An interested person is prohibited from misusing inside information, prior to public disclosure, for his/her own benefit or for the benefit of members of his/her family or from disclosing that information to anyone who does not have a legitimate business need to know the information. 2. Determining whether a conflict of interest exists. After disclosure of the financial interest and all material facts, and after any discussion with the interested person, the Audit Committee will have the responsibility of determining whether a conflict exists. 3. Procedures for addressing conflict of interest: a.

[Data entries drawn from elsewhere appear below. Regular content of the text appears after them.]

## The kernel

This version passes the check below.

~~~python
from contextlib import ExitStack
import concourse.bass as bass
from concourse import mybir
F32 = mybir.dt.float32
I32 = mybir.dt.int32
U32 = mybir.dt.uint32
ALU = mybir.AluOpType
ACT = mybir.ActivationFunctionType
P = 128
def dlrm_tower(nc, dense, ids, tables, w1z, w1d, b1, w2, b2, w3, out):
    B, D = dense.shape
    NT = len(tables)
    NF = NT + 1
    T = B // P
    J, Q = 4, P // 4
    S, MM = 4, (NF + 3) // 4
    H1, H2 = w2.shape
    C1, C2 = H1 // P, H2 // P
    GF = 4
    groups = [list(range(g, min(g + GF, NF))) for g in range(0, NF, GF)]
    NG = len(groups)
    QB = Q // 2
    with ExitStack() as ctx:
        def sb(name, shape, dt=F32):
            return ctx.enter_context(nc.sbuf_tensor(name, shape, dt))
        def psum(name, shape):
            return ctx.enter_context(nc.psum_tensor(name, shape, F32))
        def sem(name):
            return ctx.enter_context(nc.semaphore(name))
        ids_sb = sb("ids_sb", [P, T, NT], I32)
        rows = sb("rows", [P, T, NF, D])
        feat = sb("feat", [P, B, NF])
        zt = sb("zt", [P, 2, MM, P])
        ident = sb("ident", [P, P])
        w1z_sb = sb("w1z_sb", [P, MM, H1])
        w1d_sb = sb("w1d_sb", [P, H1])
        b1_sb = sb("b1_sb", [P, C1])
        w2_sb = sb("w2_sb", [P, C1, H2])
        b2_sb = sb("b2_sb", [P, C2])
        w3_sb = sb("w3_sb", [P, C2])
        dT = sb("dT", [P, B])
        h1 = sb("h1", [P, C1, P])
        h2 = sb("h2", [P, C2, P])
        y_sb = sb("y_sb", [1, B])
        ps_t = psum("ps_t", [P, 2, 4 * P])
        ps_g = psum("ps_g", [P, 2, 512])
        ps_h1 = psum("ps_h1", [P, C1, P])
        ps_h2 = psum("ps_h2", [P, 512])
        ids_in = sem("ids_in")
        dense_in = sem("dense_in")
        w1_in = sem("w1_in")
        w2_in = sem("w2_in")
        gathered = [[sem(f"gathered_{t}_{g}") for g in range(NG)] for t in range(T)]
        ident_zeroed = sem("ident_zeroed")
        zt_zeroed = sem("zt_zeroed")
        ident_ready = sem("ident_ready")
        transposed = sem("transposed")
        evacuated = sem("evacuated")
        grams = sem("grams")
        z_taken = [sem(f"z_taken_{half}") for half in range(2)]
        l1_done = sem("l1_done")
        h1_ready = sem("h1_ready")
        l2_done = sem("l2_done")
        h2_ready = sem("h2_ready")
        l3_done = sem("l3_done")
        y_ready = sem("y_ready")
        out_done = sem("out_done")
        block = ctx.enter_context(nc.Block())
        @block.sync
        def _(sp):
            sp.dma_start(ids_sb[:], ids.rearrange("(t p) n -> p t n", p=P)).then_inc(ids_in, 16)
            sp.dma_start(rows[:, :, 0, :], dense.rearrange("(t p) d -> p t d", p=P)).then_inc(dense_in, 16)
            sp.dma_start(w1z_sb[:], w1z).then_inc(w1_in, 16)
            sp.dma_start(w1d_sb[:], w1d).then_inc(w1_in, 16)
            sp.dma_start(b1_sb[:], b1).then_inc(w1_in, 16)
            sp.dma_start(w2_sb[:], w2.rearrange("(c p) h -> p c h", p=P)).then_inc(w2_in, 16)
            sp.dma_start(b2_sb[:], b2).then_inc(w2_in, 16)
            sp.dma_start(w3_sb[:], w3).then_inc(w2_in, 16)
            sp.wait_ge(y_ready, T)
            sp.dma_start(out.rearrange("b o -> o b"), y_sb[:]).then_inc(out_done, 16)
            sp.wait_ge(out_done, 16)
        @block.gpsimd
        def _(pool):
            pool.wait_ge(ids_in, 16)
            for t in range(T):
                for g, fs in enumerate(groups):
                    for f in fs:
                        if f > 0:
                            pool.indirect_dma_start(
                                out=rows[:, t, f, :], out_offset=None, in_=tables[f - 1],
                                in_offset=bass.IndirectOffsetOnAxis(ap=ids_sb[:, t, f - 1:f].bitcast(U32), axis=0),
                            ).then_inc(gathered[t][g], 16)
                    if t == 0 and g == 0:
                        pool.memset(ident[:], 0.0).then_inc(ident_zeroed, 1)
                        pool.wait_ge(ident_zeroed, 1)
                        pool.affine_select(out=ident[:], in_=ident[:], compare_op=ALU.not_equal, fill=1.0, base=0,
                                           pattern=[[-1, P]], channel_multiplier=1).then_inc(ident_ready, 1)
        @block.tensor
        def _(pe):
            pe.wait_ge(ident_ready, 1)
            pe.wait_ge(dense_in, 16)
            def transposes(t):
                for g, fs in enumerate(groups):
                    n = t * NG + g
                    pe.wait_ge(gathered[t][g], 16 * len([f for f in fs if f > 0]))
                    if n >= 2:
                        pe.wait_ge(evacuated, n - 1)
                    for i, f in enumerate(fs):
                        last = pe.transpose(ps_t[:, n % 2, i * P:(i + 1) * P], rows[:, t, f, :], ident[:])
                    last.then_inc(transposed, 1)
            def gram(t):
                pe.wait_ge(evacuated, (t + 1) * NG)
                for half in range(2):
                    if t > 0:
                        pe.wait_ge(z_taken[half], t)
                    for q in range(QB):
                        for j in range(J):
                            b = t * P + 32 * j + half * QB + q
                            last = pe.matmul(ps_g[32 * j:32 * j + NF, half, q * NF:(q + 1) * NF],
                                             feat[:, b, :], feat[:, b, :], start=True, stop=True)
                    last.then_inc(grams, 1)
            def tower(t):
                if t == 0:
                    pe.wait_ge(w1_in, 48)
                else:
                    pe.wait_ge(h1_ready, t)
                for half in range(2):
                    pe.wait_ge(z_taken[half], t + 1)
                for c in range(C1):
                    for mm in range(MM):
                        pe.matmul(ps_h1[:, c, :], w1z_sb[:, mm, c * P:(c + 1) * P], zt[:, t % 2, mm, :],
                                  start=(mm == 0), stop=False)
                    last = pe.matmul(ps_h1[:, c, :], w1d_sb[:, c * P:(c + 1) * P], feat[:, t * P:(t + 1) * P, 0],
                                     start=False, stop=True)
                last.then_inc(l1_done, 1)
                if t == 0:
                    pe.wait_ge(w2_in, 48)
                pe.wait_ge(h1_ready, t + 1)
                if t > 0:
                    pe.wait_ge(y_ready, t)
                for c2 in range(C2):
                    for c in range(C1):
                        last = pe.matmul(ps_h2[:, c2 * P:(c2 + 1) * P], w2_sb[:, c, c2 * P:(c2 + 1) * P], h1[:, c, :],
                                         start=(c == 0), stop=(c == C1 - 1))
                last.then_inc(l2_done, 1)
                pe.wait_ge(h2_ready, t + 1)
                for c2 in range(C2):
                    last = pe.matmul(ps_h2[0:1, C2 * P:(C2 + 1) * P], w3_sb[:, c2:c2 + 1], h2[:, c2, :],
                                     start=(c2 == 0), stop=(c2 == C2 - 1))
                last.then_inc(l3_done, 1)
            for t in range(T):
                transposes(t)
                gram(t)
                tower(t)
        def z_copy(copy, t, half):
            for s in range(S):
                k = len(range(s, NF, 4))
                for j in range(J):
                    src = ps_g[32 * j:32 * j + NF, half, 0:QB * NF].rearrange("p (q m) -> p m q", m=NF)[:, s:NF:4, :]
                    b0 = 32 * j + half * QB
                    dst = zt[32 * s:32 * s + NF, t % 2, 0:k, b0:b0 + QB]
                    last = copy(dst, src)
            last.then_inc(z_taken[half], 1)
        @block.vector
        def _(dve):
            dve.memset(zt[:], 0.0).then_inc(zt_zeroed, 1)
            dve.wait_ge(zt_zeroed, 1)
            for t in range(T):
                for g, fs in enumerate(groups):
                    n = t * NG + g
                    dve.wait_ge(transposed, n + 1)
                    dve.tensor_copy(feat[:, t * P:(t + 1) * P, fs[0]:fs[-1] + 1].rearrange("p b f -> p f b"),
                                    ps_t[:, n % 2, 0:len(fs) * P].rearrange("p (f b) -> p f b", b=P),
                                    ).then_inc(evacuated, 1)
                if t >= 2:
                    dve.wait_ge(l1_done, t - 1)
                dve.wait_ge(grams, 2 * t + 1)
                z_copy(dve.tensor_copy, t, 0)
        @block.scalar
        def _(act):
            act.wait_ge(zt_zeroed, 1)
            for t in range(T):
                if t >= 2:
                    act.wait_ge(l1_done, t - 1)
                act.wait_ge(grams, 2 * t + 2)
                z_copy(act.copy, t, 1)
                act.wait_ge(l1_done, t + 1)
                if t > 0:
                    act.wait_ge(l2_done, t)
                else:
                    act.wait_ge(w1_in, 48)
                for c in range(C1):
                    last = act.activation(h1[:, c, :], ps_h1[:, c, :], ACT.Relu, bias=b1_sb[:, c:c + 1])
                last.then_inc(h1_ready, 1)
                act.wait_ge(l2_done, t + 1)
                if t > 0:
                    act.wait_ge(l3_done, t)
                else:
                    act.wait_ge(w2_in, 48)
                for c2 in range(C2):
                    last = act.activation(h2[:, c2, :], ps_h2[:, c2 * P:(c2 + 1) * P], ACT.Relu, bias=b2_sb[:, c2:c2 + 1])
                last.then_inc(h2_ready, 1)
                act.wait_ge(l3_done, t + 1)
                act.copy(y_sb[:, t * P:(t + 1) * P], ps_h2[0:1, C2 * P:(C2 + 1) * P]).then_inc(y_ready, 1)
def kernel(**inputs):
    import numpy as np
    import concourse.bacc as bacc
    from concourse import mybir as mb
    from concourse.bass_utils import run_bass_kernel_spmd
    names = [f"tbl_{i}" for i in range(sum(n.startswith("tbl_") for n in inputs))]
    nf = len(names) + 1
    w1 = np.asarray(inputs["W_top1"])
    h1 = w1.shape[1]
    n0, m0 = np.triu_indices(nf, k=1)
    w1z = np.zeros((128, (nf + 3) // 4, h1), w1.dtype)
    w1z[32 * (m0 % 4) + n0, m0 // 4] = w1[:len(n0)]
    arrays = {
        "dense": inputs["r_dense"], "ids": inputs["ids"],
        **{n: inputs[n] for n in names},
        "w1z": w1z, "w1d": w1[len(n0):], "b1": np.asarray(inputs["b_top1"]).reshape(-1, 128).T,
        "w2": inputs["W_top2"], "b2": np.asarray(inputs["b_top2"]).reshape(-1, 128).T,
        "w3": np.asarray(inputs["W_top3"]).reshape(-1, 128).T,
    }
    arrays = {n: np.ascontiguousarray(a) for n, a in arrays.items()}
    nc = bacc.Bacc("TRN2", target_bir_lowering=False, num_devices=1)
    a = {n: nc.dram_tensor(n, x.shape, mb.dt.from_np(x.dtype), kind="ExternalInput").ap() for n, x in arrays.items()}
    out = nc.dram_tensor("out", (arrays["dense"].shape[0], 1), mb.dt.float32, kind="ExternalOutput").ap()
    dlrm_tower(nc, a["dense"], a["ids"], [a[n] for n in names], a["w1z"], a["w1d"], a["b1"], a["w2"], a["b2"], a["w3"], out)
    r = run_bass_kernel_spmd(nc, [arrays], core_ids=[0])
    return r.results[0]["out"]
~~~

An interested person may make a presentation at the Board or committee meeting, but after such a presentation, he/she shall leave the meeting during the discussion of, and the vote on, the transaction or the arrangement that is the subject of the potential conflict of interest.

b. The chair of the Board or committee shall, if appropriate, appoint a disinterested person or committee to investigate the alternatives to the proposed transaction or arrangement. c. After exercising due diligence, the Board or committee shall determine whether the Association can obtain a more advantageous transaction or arrangement with reasonable efforts from a person or entity that would not give rise to a conflict of interest. d. If a more advantageous transaction or arrangement is not reasonably attainable under circumstances that would not give rise to a conflict of interest, the Board or committee shall determine by a majority vote of the disinterested directors whether the transaction or arrangement is in the Association’s best interest and for its own benefit and whether the transaction is fair and reasonable to the Association, and shall make its decision as to whether to enter into the transaction or arrangement in conformity with such determination. 4. Violations of the Conflict of Interest Policy: a. If the Board or committee has reasonable cause to believe that an interested person has failed to disclose actual or possible conflicts of interest, it shall inform the interested person of the basis for such a belief and afford the interested person an opportunity to explain the alleged failure to disclose. b. If, after hearing the response of the interested person and making further investigation as may be warranted in the circumstances, the Board or committee determines if the interested person has in fact failed to disclose an actual or possible conflict of interest, it shall take appropriate disciplinary and corrective action.

ARTICLE IV – Records and proceedings

The minutes of the Board and all committees with Boarddelegated powers shall contain: 1. The names of the persons who disclosed or otherwise were found to have a financial interest in connection with an actual or possible conflict of interest, the nature of the financial interest, and the Board’s or committee’s decision as to whether a conflict of interest existed.

2. The names of the persons who were present for discussions and votes relating to the transaction or arrangement, the content of the discussion, including any alternatives to the proposed transaction or arrangement, and a record of any votes taken in connection therewith.

ARTICLE V – Annual statements

Each employee, Board director, principal officer, and member of a committee with Board-delegated powers shall annually sign a statement, which affirms that a person: a. has received the Conflict of Interest Policy, b. has read and understands this policy, c. has agreed to comply with this policy, and d. understands that the Association is a 501(c)(3) organization and that, in order to maintain its federal tax exemption, it must engage primarily in activities which accomplish one or more of its tax-exempt purposes. Adopted by the ISU Alumni Association Board of Directors on May 22, 2004. Amended on May 21, 2010.